Be careful using the functions strcmp or strcoll declared in <string.h>, directly. Both require that strings be stored in the array to be sorted. You cannot use them to sort an array of pointers to strings. To use strcmp, for example, you must write a function pointer argument that looks like (int (*)(const void *, const void *))&strcmp.
rand — Call rand to obtain the next value in a pseudo-random sequence. You get exactly the same sequence following each call to srand with a given argument value. That is often desirable behavior, particularly when you are debugging a program. If you want less predictable behavior, call clock or time, declared in <time.h> to obtain an argument for srand. The behavior of rand can vary among implementations. If you want exactly the same pseudo-random sequence at all times, copy the version presented here.
Use RAND_MAX to scale values returned from rand. For example, if you want random numbers of type float distributed over the interval [0.0, 1.0], write the expression (float)rand()/RAND_MAX. The value of RAND_MAX is at least 32,767.
srand — See rand above. The program effectively calls srand(1) at program startup.
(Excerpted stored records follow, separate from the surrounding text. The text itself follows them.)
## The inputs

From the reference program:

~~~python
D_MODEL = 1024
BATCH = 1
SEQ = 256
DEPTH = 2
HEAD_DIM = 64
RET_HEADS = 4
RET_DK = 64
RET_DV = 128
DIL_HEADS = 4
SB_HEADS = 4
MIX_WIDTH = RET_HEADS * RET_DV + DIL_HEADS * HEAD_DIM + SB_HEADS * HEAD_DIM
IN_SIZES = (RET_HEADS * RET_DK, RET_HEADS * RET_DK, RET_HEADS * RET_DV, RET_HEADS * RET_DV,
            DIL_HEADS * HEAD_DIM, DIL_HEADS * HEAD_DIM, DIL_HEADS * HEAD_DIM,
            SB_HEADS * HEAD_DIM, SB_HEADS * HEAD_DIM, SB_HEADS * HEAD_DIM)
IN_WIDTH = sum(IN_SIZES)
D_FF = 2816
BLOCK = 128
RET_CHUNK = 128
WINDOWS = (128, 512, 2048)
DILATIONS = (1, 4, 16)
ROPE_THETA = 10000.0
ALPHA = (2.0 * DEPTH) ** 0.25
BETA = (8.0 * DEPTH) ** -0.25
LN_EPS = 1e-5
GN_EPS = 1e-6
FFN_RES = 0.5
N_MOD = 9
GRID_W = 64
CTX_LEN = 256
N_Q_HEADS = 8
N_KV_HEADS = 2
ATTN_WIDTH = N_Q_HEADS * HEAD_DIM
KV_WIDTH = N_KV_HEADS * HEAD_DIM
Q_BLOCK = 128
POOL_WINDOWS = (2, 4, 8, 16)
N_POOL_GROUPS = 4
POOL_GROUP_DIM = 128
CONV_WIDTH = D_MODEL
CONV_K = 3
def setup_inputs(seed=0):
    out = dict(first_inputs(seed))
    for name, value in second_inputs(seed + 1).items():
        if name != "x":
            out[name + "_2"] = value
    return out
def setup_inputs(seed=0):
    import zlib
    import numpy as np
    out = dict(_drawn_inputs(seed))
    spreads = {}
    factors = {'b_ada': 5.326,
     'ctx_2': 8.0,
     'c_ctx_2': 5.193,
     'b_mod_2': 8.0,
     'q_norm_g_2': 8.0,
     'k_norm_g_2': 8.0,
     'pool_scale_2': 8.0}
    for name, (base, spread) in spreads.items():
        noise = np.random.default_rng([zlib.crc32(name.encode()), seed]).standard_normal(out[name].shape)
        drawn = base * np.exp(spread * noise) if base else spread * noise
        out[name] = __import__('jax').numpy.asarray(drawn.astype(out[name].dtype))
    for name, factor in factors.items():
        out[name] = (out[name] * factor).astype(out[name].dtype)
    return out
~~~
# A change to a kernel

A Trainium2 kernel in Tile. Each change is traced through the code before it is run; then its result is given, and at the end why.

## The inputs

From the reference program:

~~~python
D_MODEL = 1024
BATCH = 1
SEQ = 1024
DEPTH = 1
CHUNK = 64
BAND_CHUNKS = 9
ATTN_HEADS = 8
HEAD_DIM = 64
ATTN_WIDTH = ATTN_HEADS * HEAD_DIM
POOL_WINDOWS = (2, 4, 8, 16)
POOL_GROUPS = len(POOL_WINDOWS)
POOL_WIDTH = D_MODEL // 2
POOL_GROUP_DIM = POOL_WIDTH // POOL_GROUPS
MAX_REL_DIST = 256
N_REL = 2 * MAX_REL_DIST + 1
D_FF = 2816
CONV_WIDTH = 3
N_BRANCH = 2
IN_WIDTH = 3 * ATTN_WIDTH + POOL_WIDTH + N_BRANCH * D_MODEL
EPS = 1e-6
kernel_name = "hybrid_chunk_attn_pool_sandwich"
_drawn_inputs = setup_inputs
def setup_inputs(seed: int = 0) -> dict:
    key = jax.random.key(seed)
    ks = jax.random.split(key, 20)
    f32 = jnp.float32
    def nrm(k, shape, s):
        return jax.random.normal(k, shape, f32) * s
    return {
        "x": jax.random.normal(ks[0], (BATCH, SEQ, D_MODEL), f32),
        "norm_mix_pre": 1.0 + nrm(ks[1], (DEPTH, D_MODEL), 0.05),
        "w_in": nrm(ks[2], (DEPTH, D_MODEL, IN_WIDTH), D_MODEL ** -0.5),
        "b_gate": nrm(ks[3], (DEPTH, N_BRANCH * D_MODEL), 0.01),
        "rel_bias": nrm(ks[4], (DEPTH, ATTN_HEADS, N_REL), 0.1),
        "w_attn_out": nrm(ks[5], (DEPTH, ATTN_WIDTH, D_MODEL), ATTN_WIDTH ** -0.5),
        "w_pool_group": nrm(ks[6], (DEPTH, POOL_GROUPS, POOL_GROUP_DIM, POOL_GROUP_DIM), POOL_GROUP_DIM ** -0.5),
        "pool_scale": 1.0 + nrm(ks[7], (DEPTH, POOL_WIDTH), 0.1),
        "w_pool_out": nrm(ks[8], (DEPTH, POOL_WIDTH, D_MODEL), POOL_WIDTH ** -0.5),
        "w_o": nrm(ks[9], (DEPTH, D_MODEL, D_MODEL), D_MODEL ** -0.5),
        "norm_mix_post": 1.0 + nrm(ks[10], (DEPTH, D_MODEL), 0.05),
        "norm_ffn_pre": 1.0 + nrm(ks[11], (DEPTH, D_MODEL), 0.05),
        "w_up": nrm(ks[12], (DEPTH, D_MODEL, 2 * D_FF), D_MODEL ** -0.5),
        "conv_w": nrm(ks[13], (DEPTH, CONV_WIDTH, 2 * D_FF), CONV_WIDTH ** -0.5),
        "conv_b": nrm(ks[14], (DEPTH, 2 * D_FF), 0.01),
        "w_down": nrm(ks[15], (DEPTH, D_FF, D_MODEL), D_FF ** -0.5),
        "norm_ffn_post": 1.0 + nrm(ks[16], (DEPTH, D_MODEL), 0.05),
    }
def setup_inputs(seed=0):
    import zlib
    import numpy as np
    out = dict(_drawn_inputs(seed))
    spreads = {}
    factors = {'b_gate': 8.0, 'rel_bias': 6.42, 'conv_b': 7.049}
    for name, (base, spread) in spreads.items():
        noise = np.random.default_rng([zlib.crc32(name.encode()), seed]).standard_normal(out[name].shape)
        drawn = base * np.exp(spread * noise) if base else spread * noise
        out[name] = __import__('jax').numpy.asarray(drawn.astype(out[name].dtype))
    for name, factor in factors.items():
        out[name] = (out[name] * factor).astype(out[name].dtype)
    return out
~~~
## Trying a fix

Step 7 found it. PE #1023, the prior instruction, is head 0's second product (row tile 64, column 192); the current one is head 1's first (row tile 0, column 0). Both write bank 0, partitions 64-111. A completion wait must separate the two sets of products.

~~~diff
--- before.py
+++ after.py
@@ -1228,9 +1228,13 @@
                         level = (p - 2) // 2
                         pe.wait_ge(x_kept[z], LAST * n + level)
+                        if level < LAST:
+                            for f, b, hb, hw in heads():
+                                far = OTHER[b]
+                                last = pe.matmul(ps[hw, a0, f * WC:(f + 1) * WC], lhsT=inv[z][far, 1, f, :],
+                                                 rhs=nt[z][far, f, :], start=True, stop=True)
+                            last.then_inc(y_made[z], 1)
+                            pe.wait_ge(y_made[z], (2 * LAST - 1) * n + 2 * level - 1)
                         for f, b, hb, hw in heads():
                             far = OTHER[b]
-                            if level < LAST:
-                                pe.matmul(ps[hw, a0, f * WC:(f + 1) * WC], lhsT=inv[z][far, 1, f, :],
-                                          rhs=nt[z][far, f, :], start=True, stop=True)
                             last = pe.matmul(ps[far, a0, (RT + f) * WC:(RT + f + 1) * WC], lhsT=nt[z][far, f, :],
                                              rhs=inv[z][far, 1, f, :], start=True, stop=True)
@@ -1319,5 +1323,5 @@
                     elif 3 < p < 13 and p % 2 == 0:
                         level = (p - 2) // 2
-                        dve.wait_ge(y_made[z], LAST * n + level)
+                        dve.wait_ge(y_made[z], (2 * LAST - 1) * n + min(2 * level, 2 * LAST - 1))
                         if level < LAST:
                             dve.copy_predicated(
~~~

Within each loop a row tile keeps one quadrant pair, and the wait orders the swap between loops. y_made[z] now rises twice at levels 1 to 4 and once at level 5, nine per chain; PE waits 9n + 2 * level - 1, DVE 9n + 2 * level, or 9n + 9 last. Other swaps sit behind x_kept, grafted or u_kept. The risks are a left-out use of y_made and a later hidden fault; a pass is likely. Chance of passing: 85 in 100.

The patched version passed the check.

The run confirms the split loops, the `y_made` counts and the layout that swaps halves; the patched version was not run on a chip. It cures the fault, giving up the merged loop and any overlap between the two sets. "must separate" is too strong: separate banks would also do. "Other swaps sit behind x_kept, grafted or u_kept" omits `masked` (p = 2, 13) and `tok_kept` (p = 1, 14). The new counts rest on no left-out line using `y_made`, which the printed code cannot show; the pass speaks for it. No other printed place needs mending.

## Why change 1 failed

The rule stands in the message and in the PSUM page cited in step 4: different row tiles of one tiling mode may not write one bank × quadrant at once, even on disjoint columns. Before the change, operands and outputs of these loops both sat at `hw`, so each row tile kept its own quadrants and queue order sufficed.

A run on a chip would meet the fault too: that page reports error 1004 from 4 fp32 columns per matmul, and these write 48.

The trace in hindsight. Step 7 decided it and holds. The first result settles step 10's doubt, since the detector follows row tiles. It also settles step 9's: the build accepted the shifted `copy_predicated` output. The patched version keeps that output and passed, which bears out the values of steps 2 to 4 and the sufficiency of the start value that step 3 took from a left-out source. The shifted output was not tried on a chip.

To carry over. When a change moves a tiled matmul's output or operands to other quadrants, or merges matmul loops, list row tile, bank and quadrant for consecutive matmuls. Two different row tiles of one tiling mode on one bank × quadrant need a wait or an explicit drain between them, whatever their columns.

Implementing the Algorithmic Functions
Listing 6 shows the file qsort.c. It defines the related function qsort that sorts an array beginning at base. I introduced the type _Cmpfun just to simplify the declaration of arguments for the functions bsearch and qsort. Don't use this declaration in code that you write if you want it to be portable to other implementations.
This logic is much less simple and more debatable. It is based on the Quicksort algorithm first developed by C.A.R. Hoare. That requires you to pick a partition element, then partially sort the array about this partition. You can then sort each of the two partitions by recursive application of the same technique. The algorithm can sort quite rapidly. It can also sort very slowly.
How best to choose the pivot element is the debatable issue. Pick the first element and an array already in sort eats a lot of time. Pick the last element and an array in reverse sort eats a lot of time. Work too hard at picking an element and all arrays eat a lot of time. I chose simply to pick the last element. That favors arrays that need little rearranging. You may have reason to choose another approach.
qsort calls itself to sort the smaller of the two partitions. It loops internally to sort the larger of the two. That minimizes demands on dynamic storage. At worst, each recursive call must sort an array half as big as the earlier call. To sort N elements requires recursion no deeper than log2(N) calls. (You can sort 1,000,000 elements with at most 20 recursive calls.)
Listing 7 shows the file bsearch.c. The function bsearch performs a binary search on the sorted array beginning at base. The logic is simple but easy to get wrong.
Listing 8 shows the file rand.c. The function rand generates a pseudo-random sequence using the algorithm suggested in the C Standard. That has reasonable properties, plus the advantage of being widely used. One virtue of a random number generator is randomness. Another virtue, ironically, is reproducibility. You often need to check that a calculation based on pseudo-random numbers does what you expect. The arithmetic is performed using unsigned long integers to avoid overflows.
Listing 9 shows the file srand.c. The function srand simply sets _Randseed, the seed for the pseudo-random sequence generated by rand. I provide a masking macro for srand. Hence, the header <stdlib.h> declares _Randseed, defined in rand.c.

References
Donald Knuth, The Art of Computer Programming, Vols. 1-3 (Reading, Mass.: Addison-Wesley, 1967 and later). Here is a rich source of algorithms, complete with analysis and tutorial introductions. Volume 1 is Fundamental Algorithms, volume 2 is Seminumerical Algorithms, and volume 3 is Sorting and Searching. Some are in second edition.
You will find oodles of information on:

maintaining a heap

computing random numbers

searching ordered sequences

sorting

converting between different numeric bases
Before you tinker with the code presented here, see what Knuth has to say.
This article is excerpted in part from P.J. Plauger, The Standard C Library, (Englewood Cliffs, N.J.: Prentice-Hall, 1992).